:: About this task ::
Within the entries below, find each line containing the word "carry" and copy it.
Extracted material section start
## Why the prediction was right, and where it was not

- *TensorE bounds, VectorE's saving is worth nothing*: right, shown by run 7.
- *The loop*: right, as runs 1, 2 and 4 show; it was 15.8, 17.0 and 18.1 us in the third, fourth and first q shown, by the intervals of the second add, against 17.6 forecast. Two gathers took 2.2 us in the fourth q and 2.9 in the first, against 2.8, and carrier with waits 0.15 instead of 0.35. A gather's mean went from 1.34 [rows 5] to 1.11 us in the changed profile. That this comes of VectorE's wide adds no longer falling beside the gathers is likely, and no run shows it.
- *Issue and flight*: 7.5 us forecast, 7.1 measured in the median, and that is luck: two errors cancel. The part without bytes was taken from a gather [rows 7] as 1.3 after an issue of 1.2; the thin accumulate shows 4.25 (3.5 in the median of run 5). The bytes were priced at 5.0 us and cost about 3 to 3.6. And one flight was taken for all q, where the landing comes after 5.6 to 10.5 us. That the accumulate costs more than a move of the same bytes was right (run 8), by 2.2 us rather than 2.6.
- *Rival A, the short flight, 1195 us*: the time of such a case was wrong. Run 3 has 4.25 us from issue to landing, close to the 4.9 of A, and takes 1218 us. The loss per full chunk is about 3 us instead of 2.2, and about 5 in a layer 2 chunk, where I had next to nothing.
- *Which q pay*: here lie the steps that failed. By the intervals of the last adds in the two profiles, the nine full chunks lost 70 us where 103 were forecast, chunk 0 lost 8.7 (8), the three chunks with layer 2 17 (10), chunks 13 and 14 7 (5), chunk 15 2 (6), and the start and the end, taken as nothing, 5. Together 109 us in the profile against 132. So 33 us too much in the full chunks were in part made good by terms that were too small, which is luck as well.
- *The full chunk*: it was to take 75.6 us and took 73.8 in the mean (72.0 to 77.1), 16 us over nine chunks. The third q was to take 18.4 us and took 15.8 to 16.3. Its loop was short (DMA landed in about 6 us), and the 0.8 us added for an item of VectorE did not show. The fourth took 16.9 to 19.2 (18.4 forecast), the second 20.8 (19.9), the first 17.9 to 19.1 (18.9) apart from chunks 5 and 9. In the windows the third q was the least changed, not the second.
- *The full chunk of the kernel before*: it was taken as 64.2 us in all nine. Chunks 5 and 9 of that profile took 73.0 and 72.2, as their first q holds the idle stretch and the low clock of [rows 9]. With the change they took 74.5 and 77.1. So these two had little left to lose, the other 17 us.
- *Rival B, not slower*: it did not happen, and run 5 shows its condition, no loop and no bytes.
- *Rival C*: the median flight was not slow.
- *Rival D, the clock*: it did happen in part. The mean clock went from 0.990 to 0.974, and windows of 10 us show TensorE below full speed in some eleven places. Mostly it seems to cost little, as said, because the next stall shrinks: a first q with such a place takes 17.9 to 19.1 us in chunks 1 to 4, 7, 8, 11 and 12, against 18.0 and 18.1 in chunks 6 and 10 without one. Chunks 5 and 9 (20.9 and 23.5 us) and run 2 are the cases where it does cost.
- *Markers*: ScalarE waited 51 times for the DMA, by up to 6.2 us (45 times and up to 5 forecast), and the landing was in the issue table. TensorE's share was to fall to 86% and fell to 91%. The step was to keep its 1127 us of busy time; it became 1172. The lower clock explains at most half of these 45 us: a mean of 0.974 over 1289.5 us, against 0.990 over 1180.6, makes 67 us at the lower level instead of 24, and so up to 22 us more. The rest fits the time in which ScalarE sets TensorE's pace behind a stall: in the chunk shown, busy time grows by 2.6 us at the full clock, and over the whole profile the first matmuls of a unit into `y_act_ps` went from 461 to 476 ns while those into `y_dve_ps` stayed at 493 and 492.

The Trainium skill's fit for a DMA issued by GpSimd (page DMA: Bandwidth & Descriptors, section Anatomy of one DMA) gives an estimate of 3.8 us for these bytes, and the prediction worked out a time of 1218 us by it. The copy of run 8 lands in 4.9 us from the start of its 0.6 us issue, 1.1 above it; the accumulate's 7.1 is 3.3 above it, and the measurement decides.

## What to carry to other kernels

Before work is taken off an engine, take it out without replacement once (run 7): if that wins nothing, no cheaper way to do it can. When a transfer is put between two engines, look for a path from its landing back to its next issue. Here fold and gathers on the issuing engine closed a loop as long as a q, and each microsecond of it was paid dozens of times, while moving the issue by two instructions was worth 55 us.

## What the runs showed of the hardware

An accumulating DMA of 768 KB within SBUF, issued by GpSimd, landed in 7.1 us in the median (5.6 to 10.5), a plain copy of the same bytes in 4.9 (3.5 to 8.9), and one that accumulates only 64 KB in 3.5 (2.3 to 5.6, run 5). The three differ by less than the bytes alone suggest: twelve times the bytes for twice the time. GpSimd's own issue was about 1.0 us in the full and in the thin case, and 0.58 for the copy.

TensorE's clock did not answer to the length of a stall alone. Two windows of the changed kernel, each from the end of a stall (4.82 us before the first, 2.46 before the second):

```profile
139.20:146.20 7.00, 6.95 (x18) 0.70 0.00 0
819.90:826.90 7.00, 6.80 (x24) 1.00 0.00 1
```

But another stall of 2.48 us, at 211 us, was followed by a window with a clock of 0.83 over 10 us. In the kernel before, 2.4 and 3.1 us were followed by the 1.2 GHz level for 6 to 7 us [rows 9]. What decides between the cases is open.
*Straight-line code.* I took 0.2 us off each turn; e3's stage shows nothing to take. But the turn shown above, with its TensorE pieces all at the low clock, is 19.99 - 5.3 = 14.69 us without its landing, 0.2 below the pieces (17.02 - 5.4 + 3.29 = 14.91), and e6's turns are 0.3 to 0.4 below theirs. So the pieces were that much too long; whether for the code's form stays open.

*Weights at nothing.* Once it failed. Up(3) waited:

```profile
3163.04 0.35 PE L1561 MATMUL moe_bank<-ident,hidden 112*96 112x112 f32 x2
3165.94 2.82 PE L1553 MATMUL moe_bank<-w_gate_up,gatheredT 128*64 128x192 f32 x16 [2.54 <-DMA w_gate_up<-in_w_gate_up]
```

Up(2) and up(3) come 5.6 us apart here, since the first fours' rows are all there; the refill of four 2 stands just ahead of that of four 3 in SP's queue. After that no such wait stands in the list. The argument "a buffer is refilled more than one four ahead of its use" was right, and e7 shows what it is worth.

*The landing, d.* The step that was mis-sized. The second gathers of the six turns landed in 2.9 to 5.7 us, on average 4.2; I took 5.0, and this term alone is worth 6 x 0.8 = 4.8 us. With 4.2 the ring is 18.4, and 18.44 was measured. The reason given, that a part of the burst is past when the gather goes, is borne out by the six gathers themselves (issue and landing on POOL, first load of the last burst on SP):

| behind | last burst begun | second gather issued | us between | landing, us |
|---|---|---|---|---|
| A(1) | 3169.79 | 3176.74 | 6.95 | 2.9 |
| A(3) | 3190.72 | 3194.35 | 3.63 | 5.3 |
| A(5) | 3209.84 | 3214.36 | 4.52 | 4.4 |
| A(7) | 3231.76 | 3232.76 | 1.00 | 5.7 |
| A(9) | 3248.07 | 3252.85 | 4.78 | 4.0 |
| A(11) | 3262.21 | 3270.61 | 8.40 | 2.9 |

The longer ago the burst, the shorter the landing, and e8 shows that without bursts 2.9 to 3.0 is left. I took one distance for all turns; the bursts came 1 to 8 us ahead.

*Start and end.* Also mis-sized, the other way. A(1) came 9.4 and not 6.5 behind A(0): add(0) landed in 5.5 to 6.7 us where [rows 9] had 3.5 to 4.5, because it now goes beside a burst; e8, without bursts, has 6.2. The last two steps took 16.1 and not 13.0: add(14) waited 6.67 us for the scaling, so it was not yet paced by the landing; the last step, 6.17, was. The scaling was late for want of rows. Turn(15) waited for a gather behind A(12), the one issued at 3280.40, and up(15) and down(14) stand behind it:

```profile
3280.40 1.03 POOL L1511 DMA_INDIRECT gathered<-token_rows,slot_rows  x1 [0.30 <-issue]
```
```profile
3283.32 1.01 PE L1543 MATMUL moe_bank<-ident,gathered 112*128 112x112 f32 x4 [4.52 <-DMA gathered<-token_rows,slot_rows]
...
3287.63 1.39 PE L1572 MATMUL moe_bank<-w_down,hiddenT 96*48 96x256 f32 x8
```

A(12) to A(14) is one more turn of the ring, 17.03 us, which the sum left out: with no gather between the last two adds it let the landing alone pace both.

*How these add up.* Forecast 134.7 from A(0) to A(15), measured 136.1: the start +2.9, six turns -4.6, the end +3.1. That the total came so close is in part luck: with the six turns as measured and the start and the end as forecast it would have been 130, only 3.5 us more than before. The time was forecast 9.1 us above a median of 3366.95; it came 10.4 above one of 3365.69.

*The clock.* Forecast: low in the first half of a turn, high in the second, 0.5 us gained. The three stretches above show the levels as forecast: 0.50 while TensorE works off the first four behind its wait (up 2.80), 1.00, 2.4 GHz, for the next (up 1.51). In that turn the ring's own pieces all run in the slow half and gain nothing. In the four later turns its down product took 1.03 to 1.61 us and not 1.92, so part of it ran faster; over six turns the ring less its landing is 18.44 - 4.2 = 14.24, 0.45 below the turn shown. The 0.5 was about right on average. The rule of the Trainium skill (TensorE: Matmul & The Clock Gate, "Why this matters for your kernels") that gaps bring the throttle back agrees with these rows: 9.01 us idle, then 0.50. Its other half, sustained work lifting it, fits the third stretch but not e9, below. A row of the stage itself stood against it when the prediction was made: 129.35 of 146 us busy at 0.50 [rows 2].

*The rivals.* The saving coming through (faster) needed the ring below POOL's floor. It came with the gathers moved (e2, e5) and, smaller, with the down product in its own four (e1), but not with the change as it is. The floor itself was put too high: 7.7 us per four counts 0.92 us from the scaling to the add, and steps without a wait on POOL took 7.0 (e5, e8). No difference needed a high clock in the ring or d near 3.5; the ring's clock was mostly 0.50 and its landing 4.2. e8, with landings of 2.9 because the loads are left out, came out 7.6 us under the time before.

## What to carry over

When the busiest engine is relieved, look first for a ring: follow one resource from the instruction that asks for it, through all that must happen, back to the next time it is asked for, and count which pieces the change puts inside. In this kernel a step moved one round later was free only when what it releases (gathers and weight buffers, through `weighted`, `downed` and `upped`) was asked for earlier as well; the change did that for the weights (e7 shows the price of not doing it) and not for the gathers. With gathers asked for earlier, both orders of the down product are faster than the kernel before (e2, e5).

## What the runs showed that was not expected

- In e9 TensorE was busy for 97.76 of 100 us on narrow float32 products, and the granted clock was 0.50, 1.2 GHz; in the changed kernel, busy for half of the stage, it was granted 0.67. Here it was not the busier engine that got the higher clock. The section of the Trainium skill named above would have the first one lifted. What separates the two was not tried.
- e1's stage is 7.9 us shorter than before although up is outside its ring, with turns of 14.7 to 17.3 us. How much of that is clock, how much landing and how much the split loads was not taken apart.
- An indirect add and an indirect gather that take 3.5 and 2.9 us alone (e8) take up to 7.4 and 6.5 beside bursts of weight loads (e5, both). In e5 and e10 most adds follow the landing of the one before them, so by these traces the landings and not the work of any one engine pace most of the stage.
Extracted material section end
Extracted material section start
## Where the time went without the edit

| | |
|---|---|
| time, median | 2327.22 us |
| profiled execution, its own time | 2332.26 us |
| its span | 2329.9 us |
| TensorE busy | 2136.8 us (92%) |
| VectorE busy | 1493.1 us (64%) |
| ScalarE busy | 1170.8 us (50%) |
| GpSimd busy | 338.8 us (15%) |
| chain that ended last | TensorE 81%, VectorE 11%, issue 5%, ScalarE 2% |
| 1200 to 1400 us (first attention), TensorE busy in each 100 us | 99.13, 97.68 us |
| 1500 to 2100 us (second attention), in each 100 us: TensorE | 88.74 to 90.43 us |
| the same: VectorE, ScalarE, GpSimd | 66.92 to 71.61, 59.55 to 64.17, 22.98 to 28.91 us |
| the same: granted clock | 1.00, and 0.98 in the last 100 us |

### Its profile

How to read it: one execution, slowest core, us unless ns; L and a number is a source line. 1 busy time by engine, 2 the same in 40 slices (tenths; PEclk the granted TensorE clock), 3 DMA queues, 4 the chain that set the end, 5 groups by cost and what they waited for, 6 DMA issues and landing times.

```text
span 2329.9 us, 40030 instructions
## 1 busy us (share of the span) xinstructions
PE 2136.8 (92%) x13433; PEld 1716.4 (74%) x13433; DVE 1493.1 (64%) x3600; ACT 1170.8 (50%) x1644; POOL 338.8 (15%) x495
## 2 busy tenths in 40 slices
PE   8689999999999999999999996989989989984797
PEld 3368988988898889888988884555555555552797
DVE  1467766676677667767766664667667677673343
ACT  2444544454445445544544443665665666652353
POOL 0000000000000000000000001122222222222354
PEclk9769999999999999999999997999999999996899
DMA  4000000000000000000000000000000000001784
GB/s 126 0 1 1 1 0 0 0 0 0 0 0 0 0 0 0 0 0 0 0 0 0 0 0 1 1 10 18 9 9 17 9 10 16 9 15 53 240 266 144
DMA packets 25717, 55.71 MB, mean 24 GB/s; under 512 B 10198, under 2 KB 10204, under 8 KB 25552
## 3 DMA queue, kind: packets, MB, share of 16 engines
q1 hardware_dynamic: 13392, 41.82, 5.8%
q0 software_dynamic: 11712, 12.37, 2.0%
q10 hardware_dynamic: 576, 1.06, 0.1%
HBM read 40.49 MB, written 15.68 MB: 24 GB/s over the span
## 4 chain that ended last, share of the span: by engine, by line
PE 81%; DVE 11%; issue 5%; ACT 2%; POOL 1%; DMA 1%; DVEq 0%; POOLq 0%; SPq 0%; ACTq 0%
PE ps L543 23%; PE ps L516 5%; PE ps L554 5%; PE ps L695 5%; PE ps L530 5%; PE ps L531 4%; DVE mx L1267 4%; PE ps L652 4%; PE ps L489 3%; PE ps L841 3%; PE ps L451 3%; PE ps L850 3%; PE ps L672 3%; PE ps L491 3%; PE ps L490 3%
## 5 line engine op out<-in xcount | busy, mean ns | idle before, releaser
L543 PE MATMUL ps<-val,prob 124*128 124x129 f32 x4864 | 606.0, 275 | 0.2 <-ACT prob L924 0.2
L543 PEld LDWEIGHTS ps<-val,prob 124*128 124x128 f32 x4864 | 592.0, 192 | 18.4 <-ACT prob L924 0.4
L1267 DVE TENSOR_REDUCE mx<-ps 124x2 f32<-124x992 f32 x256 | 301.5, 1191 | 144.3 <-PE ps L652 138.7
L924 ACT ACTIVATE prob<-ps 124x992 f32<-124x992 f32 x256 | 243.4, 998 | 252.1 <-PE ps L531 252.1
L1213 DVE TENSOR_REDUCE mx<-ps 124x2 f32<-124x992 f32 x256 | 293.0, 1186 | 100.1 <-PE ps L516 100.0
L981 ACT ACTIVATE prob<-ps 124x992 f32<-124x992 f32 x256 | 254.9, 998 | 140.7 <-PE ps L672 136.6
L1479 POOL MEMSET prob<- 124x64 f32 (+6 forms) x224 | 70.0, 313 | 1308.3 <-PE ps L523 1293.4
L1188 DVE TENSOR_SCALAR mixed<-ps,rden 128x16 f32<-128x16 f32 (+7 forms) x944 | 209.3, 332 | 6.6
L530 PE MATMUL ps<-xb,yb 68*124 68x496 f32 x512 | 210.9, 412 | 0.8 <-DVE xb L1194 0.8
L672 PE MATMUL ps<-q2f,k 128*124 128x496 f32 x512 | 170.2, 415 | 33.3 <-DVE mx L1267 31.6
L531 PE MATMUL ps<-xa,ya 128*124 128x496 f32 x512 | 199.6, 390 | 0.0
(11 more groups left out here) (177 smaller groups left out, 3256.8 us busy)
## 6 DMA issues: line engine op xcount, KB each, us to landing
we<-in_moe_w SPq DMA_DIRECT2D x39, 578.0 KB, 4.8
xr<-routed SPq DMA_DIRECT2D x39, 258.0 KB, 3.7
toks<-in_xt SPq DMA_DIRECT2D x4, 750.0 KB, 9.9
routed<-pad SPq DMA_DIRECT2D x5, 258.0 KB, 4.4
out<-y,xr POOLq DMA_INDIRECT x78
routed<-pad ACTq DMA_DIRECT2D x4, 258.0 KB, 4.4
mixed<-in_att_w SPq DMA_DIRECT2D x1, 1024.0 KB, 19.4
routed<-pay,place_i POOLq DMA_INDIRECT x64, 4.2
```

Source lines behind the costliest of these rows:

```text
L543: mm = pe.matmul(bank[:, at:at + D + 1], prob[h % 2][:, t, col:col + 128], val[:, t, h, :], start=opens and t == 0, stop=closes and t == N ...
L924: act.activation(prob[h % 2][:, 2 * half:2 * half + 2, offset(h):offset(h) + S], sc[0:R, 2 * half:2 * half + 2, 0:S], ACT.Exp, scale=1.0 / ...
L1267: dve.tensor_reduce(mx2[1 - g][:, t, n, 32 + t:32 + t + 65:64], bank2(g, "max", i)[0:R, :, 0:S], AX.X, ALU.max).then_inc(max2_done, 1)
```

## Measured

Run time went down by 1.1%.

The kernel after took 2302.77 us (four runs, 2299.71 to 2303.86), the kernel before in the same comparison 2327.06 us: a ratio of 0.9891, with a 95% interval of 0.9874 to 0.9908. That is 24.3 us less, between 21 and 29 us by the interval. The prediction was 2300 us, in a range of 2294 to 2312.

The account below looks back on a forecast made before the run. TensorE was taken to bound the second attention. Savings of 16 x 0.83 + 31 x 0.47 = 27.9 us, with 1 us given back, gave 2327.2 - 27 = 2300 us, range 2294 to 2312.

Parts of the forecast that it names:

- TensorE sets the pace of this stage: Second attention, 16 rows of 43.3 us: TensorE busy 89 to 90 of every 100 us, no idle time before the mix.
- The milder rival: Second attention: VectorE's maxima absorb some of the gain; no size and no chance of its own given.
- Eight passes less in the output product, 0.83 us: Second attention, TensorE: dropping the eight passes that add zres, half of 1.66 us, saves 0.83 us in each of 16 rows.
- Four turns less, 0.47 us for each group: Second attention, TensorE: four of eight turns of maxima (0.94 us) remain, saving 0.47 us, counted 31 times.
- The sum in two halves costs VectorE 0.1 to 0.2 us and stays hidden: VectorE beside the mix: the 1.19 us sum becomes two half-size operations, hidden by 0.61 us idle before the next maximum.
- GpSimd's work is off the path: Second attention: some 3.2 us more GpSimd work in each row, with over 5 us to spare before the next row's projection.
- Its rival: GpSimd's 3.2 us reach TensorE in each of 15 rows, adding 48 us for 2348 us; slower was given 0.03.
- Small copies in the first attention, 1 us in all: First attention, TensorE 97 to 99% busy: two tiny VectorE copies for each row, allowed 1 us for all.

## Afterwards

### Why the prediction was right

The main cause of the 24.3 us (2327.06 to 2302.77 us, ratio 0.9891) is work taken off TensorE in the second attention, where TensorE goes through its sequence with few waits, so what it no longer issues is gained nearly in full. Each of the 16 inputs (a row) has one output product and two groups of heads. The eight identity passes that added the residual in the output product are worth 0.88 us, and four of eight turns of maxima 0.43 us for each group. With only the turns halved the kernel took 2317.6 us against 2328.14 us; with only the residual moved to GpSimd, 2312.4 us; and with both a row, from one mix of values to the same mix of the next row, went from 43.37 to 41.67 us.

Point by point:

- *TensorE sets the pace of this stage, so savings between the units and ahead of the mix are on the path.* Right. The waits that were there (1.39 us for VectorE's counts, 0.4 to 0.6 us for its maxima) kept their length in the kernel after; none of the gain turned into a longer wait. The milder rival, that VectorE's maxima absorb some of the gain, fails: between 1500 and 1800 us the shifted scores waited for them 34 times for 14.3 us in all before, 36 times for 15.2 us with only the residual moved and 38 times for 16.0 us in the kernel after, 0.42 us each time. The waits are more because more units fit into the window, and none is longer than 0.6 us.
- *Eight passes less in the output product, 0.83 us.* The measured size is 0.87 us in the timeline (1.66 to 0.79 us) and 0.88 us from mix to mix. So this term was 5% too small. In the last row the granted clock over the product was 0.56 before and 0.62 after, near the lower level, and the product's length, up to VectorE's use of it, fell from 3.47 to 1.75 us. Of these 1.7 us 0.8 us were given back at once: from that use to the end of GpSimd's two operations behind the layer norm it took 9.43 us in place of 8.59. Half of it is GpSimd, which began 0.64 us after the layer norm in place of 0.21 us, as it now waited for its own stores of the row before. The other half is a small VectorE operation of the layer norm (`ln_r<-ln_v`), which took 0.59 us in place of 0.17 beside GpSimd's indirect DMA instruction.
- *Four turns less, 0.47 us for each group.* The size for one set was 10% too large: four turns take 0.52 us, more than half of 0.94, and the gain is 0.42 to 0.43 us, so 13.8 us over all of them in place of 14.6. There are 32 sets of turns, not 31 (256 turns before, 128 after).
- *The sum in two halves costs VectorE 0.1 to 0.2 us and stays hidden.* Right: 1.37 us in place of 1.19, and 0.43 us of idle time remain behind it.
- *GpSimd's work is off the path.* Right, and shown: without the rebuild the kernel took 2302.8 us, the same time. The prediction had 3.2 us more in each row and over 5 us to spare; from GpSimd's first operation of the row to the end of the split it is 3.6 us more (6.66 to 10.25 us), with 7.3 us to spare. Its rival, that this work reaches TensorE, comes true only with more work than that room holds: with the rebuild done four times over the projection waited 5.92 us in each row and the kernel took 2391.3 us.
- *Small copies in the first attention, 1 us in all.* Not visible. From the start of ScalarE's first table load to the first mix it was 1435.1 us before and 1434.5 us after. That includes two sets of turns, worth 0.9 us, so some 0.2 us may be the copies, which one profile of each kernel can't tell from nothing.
Extracted material section end
Extracted material section start
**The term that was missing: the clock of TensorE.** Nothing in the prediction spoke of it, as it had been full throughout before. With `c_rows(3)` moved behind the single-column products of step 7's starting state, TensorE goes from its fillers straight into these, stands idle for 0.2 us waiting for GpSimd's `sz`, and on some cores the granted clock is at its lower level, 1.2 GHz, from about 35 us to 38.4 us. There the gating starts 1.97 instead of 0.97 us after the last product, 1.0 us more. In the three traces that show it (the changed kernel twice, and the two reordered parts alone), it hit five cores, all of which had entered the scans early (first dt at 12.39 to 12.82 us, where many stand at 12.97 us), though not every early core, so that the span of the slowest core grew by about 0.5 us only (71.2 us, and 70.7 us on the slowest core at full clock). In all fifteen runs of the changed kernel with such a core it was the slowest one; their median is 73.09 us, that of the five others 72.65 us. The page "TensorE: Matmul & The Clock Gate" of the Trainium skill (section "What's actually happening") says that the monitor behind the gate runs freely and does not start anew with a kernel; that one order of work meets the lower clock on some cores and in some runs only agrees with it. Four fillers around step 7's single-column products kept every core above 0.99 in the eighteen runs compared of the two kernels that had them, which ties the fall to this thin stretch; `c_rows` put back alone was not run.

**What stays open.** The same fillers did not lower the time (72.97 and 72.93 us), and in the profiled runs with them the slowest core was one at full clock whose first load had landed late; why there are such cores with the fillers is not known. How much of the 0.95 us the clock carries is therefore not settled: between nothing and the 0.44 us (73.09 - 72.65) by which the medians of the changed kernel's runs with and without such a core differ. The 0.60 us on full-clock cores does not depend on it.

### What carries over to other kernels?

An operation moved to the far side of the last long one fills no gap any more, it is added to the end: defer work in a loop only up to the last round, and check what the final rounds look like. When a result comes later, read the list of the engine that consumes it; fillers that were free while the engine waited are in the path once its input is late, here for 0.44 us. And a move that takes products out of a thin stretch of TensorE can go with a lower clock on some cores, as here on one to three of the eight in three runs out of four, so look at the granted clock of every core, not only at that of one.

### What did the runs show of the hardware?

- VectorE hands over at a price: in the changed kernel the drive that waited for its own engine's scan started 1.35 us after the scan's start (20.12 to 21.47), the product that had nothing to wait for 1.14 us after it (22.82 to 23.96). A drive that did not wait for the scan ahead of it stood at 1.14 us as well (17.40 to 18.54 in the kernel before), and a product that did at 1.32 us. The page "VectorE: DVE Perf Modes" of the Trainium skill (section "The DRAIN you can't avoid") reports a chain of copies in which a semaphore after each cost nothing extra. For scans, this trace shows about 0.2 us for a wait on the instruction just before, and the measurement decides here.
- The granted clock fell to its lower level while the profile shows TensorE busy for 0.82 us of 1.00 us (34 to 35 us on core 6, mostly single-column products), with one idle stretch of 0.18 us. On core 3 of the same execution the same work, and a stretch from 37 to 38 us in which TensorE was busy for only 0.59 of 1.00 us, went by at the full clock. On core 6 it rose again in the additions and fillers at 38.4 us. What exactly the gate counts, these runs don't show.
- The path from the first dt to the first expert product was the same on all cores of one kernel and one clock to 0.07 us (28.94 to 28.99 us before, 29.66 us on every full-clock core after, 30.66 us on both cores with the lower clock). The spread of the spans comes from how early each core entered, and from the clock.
Extracted material section end
:: Answer space ::
## What to carry to other kernels
## What to carry over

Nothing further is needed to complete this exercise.